Doublethink about programmatic advertising is chronic in the advertising industry.
Living with and working on programmatic advertising is like living in Winston Smith’s 1984 world, where being vocal about the truth would be dangerous.
Losing your job is today’s punishment. Given the meager employment prospects in today’s industry, losing one’s job is a serious punishment, indeed.
Google, Meta, Amazon, CMOs and C-Suite executives at the holding companies play the role of Big Brother. Big Brother needs to be pleased. Big Brother has a lot of power. Big Brother is watching you.
Today’s agency executives lead a doublethink existence: they must know and not know, think and not think, work with commitment and admit to no one the uselessness of much of what they do.
Truth, in today’s advertising industry (and in our government) is in short supply.

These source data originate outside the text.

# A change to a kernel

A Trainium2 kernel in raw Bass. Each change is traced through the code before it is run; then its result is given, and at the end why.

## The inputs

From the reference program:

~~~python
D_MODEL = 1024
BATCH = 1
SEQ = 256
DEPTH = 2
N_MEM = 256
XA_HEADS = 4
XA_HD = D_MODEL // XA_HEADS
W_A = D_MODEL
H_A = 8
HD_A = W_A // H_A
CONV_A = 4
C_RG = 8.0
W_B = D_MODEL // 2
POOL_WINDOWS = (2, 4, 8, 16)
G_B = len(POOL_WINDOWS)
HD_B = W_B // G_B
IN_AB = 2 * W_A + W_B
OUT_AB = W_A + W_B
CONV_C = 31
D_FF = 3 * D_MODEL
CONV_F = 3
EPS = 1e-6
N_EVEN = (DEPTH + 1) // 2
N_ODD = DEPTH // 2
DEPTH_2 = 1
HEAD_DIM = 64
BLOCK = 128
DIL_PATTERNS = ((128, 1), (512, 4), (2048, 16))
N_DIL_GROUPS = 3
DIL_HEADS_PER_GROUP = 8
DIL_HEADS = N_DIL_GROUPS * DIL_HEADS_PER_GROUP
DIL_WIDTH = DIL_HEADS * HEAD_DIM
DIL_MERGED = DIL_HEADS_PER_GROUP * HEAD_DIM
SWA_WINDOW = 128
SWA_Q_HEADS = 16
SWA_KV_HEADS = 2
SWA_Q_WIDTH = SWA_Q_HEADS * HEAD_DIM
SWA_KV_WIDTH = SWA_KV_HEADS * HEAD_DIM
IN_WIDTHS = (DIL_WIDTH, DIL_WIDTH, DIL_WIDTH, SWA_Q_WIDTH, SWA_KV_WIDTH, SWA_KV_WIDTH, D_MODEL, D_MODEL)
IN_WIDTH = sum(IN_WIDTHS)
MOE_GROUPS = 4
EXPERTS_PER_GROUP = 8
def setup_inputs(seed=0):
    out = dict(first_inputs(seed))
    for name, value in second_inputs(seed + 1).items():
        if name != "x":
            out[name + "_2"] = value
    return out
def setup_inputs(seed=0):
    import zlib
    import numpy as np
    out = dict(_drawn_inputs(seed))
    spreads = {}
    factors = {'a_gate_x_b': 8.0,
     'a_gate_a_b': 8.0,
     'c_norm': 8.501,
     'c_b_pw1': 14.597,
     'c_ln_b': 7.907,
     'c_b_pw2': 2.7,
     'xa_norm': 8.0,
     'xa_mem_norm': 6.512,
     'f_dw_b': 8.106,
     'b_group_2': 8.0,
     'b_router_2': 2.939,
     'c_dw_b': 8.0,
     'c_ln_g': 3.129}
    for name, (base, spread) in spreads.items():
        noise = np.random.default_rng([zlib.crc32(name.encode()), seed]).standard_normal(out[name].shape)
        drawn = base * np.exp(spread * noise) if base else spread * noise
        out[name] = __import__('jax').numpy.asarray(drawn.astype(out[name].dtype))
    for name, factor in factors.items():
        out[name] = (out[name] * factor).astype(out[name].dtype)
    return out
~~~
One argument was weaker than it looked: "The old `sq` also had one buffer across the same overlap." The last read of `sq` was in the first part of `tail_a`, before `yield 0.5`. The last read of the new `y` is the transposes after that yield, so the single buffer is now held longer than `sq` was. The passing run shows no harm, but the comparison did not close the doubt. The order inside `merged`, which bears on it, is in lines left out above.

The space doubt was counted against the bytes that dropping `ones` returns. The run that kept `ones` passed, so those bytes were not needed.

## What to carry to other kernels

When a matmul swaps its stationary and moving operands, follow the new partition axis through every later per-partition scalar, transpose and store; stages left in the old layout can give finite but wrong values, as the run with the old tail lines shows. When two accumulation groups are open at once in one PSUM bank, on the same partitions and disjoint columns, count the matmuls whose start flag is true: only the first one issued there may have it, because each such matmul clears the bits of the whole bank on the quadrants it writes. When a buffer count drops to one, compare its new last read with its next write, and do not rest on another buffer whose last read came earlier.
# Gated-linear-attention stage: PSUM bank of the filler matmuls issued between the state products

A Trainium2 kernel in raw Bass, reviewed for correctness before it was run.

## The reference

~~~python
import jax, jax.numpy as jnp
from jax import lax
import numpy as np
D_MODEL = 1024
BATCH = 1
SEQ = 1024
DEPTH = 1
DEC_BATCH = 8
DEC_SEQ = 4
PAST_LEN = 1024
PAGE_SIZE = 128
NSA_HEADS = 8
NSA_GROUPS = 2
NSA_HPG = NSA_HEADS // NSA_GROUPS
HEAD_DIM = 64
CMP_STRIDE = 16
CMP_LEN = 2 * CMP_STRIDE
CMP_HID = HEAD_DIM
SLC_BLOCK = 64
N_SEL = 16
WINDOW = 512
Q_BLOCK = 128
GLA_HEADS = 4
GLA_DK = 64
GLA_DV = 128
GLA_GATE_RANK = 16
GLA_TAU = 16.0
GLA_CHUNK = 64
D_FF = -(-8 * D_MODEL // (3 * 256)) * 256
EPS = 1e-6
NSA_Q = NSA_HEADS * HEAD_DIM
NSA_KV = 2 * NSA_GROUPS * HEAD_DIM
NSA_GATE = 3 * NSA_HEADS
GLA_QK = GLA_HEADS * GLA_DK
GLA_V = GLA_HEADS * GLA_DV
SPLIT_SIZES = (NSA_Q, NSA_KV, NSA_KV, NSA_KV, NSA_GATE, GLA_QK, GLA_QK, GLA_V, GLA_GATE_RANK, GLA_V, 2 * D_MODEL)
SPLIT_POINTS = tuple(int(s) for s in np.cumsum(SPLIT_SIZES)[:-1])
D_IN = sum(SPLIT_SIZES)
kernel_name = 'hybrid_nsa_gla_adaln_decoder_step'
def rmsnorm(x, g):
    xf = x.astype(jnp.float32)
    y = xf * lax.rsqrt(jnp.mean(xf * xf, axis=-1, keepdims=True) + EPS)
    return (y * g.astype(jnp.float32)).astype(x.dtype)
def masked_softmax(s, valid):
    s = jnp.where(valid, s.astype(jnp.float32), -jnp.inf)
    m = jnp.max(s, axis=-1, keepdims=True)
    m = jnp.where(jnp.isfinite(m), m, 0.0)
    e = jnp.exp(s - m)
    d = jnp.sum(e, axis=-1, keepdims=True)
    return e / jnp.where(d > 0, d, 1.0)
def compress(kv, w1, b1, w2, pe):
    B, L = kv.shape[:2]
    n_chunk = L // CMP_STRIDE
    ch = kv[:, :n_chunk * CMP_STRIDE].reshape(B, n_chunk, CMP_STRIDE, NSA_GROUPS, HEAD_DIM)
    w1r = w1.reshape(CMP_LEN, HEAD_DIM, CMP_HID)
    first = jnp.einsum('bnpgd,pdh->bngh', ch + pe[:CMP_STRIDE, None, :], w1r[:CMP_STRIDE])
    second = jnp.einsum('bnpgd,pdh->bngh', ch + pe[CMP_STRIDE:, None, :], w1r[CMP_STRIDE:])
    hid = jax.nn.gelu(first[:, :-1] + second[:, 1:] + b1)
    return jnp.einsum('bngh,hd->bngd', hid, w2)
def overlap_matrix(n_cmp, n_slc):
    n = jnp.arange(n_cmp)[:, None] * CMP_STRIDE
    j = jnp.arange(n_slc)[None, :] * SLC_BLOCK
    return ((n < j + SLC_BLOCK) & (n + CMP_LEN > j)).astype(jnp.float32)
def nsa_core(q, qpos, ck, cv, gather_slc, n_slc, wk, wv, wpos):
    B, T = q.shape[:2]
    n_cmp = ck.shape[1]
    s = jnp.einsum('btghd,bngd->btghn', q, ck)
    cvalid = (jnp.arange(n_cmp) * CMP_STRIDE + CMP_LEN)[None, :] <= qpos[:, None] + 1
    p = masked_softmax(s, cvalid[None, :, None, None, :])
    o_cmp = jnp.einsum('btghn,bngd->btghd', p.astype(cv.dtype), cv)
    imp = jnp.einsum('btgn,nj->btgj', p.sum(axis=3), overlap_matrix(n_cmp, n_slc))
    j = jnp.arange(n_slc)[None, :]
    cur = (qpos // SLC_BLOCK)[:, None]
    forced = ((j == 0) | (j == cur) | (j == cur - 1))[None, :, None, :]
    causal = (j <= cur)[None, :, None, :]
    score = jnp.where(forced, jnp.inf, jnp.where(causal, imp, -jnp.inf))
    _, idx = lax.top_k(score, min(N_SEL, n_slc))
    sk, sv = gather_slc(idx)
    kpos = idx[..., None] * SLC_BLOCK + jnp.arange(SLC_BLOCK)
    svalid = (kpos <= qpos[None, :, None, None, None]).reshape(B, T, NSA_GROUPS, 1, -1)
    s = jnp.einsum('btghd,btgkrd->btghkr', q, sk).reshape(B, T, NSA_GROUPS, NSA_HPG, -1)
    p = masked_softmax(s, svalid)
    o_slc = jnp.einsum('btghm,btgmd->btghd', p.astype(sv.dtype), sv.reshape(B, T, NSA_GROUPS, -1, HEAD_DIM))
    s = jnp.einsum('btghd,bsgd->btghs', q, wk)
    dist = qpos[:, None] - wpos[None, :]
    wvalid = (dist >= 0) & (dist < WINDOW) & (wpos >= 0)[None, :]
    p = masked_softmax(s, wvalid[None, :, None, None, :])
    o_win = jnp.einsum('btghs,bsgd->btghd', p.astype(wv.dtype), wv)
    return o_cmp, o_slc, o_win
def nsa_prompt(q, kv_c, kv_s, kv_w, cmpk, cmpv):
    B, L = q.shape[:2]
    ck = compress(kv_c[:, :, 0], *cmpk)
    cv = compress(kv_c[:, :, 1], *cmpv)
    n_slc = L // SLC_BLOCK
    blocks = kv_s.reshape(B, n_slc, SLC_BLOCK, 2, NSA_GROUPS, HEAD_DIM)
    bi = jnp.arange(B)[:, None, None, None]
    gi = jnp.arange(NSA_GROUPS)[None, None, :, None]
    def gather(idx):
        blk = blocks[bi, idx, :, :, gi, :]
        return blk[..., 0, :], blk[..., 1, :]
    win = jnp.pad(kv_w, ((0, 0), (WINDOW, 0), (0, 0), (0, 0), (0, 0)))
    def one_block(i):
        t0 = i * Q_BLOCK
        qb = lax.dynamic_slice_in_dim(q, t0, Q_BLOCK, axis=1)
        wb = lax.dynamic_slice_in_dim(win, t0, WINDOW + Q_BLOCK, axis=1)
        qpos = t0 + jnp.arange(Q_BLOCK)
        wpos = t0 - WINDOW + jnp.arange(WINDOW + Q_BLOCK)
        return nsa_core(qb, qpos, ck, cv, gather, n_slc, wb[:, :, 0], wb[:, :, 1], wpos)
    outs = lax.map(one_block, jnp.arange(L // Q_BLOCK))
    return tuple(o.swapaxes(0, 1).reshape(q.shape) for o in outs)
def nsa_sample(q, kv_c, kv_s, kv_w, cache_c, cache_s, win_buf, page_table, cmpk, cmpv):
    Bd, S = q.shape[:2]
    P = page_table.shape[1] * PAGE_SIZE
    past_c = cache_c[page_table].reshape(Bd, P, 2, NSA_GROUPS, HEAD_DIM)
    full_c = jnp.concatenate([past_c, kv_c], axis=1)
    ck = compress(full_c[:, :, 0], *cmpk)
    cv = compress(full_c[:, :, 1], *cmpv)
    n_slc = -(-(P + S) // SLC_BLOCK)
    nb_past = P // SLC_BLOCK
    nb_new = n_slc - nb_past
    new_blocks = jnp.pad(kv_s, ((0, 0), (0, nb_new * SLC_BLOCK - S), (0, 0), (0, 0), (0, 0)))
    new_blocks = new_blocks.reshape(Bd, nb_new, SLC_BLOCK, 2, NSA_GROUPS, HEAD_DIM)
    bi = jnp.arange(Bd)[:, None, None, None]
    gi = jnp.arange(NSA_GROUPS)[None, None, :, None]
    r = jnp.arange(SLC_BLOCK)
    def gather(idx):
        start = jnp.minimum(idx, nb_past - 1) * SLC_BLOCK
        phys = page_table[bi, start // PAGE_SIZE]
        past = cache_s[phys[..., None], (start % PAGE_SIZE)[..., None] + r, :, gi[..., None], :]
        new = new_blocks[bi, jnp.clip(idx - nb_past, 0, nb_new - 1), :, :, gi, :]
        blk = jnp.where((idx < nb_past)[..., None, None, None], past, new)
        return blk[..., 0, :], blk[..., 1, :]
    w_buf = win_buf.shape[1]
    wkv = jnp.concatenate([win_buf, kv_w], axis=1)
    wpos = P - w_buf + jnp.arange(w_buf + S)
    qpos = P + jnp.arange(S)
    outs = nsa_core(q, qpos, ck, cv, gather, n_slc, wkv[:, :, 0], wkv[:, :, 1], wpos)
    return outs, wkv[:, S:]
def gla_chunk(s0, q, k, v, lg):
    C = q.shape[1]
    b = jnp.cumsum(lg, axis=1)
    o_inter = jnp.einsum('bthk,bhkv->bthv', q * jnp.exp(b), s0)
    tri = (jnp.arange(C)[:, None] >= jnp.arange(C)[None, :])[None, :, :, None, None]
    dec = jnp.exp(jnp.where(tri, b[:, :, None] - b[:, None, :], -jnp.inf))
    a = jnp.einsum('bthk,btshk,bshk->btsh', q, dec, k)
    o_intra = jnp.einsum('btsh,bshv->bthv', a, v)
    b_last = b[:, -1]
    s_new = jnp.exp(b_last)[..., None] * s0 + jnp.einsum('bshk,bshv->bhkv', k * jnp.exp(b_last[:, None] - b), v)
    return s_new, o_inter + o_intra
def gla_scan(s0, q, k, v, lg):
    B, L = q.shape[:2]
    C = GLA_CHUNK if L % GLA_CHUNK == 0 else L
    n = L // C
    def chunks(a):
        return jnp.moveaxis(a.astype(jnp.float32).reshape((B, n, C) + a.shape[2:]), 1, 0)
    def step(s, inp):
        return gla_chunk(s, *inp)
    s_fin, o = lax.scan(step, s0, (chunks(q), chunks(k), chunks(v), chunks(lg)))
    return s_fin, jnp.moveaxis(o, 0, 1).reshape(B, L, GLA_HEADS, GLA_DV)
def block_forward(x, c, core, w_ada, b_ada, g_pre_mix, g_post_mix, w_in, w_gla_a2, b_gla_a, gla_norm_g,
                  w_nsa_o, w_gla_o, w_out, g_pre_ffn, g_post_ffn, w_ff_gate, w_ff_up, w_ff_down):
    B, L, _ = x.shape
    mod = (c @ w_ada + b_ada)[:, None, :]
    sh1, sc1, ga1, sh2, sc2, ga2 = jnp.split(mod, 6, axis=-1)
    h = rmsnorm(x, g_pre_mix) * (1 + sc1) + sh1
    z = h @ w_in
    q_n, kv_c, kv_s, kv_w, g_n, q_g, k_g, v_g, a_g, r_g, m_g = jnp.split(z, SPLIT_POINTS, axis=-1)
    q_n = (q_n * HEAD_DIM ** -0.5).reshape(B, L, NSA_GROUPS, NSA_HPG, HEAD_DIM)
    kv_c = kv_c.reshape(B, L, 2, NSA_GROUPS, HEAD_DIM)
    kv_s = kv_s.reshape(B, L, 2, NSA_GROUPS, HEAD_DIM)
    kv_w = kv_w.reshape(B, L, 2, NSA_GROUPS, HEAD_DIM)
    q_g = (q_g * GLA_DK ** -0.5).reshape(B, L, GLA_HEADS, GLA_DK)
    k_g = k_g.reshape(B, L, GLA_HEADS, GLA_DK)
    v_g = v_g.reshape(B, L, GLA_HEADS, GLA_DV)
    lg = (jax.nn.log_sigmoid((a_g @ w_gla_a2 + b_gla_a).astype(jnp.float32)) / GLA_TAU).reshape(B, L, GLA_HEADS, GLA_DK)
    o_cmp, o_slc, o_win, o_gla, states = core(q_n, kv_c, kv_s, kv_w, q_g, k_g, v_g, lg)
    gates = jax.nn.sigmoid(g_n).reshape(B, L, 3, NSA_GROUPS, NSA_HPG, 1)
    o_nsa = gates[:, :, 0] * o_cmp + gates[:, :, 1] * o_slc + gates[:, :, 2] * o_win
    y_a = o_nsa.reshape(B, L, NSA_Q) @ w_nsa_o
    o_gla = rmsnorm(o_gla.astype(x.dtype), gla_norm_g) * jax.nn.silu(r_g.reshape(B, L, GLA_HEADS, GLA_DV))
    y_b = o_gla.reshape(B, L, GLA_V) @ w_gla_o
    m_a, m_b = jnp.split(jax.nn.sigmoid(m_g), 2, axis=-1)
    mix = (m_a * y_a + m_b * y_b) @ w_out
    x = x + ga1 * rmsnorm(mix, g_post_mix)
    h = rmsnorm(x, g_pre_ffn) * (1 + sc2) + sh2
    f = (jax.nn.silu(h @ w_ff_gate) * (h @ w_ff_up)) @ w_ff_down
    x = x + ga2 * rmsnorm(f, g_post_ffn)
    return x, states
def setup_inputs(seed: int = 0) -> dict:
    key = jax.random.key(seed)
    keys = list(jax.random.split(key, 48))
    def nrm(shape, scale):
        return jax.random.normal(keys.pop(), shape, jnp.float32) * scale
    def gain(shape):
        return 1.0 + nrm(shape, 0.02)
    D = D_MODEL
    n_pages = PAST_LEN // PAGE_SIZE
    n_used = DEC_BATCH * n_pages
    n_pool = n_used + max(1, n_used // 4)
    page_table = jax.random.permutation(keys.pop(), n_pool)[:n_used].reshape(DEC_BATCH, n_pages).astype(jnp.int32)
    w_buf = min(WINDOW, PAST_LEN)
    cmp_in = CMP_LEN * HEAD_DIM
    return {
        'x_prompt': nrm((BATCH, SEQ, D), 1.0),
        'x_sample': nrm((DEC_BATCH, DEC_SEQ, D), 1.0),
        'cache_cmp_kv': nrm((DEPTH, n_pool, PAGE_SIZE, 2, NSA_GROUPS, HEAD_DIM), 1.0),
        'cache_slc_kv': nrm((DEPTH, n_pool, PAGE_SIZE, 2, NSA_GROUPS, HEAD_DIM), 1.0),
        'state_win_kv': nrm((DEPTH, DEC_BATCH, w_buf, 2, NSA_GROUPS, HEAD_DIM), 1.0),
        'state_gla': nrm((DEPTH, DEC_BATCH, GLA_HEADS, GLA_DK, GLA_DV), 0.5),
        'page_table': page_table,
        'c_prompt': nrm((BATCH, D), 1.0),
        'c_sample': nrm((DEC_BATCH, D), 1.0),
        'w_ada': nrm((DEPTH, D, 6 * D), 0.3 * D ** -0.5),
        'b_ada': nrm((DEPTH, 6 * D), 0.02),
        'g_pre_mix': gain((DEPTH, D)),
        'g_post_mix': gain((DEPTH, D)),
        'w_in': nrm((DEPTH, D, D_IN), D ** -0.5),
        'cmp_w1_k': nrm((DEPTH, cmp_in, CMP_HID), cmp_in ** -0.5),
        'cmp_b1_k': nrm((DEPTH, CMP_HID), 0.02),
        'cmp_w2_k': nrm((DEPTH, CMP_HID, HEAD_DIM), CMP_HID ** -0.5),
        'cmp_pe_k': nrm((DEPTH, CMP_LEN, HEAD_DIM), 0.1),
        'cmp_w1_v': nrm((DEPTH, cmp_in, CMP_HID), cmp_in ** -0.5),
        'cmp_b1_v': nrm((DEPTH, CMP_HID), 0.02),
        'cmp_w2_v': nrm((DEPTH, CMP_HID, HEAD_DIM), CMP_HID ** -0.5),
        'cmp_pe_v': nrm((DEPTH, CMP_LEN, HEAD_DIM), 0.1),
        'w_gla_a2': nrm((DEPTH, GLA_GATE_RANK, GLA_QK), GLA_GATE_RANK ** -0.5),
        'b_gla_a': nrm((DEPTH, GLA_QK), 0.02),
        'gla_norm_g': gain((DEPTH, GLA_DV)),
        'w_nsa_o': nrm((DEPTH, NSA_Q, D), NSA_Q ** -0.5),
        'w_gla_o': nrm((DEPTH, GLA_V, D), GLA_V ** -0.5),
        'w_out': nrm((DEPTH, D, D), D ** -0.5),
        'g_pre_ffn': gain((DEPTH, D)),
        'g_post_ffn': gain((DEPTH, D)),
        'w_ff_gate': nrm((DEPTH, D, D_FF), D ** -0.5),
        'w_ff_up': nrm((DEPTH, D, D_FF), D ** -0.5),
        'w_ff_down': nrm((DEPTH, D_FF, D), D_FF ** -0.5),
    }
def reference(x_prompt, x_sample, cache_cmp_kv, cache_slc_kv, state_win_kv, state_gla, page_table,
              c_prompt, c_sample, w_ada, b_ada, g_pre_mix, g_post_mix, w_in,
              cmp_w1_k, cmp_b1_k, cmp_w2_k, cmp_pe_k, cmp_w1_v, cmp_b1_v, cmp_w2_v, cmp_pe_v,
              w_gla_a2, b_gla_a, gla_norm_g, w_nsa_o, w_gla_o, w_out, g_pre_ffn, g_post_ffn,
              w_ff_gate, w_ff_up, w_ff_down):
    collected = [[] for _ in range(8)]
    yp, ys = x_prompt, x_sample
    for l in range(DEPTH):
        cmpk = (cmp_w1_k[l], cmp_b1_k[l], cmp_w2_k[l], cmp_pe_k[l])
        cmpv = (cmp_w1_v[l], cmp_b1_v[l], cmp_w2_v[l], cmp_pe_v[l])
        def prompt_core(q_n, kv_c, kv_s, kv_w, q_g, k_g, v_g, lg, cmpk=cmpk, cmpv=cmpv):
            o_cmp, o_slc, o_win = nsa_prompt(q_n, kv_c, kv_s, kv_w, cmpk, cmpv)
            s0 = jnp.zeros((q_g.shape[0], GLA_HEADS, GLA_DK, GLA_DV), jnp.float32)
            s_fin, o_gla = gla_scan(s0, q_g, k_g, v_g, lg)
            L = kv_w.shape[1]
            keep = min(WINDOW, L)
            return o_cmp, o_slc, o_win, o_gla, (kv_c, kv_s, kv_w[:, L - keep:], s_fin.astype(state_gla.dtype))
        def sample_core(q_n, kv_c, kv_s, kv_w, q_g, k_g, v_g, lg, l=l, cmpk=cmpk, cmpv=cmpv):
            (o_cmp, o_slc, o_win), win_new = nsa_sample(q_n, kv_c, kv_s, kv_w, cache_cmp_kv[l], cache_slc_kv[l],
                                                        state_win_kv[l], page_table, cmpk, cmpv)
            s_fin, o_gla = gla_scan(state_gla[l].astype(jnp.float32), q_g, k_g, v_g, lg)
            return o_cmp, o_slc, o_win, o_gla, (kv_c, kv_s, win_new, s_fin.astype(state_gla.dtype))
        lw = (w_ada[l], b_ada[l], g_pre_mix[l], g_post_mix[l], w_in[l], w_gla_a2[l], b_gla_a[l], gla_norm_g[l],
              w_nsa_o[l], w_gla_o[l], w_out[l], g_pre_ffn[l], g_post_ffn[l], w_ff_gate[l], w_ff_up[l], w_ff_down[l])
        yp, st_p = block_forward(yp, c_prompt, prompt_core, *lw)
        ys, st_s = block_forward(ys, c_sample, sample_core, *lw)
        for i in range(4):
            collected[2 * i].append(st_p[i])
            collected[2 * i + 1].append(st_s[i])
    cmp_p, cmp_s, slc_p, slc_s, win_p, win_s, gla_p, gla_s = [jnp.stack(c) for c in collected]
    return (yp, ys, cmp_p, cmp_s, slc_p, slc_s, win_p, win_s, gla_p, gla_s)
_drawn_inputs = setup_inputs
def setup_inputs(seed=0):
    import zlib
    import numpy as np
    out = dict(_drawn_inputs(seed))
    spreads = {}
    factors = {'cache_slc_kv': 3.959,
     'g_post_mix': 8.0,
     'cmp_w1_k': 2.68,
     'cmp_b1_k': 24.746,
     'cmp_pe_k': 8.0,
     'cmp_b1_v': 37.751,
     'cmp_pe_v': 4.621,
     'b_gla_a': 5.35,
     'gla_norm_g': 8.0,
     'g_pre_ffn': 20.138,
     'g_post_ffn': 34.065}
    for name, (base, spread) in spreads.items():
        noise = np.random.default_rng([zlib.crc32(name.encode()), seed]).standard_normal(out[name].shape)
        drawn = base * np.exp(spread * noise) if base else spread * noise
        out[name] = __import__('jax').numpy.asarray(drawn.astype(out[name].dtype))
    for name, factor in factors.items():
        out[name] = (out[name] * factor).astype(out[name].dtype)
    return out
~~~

In today’s doublethink industry, advertising is seen as effective, holding companies are successful and doing even more wonderful things, ads are creative and interesting, and a lot of value is being created for clients (even if they do not pay for it). AI, which is already present, will bring even more value to the industry and make the holding companies even more successful.
It’s a wonderful and exciting world!
And Trump really did win the election in 2020.



Claiming “efficiency” while budgets vanish into black boxes and publishers starve. But here’s my counter: programmatic’s chaos isn’t fatal design flaw; it’s execution rot. Strip away ad fraud (60%+ of spend in some audits) and holding-company rebate chases, and the model still lifts awareness 15-20% for brands running clean causal MMM, not multi-touch fairy tales. The real Orwellian move is agencies pretending they can’t measure it properly while pocketing the kickbacks.
I share your frustrations about big tech believe me. I have been in MarTech for over two decades.
I have been on all sides of the game- agency, vendor, advertiser.
I started during dot com bust and have seen the evolution of how big tech bought, bullied and lobbied its way into a corrupt monopoly that killed independent MarTech, holding publishers locked in and hostage bleeding dry, and wasting billions in advertiser budgets.
However, where I don’t agree is the fact that programmatic doesn’t generate brand growth or awareness or that it is not measureable with proper causal metrics (what you are citing in your article is correlational attribution where each platform takes credit and doesn’t mean anything)
Those of us ethically working in MarTech (and you can find many) that aren’t tied to big holding company kick backs and rebates, outsourced execution, complete incompetency in being able to manage any of the inventory, not being due diligent,have actually been running programmatic responsibly and seeing effective returns for a long time.
Ad fraud is the biggest money pit when it comes to programmatic. The tech that is out in the market claiming they work on brand safety and fraud are not equipped to do that job- hence law suits coming up.
I agree there are issues on all sides of the equation.
However, generalizing the entire buy model as useless is not the correct categorization of the reality.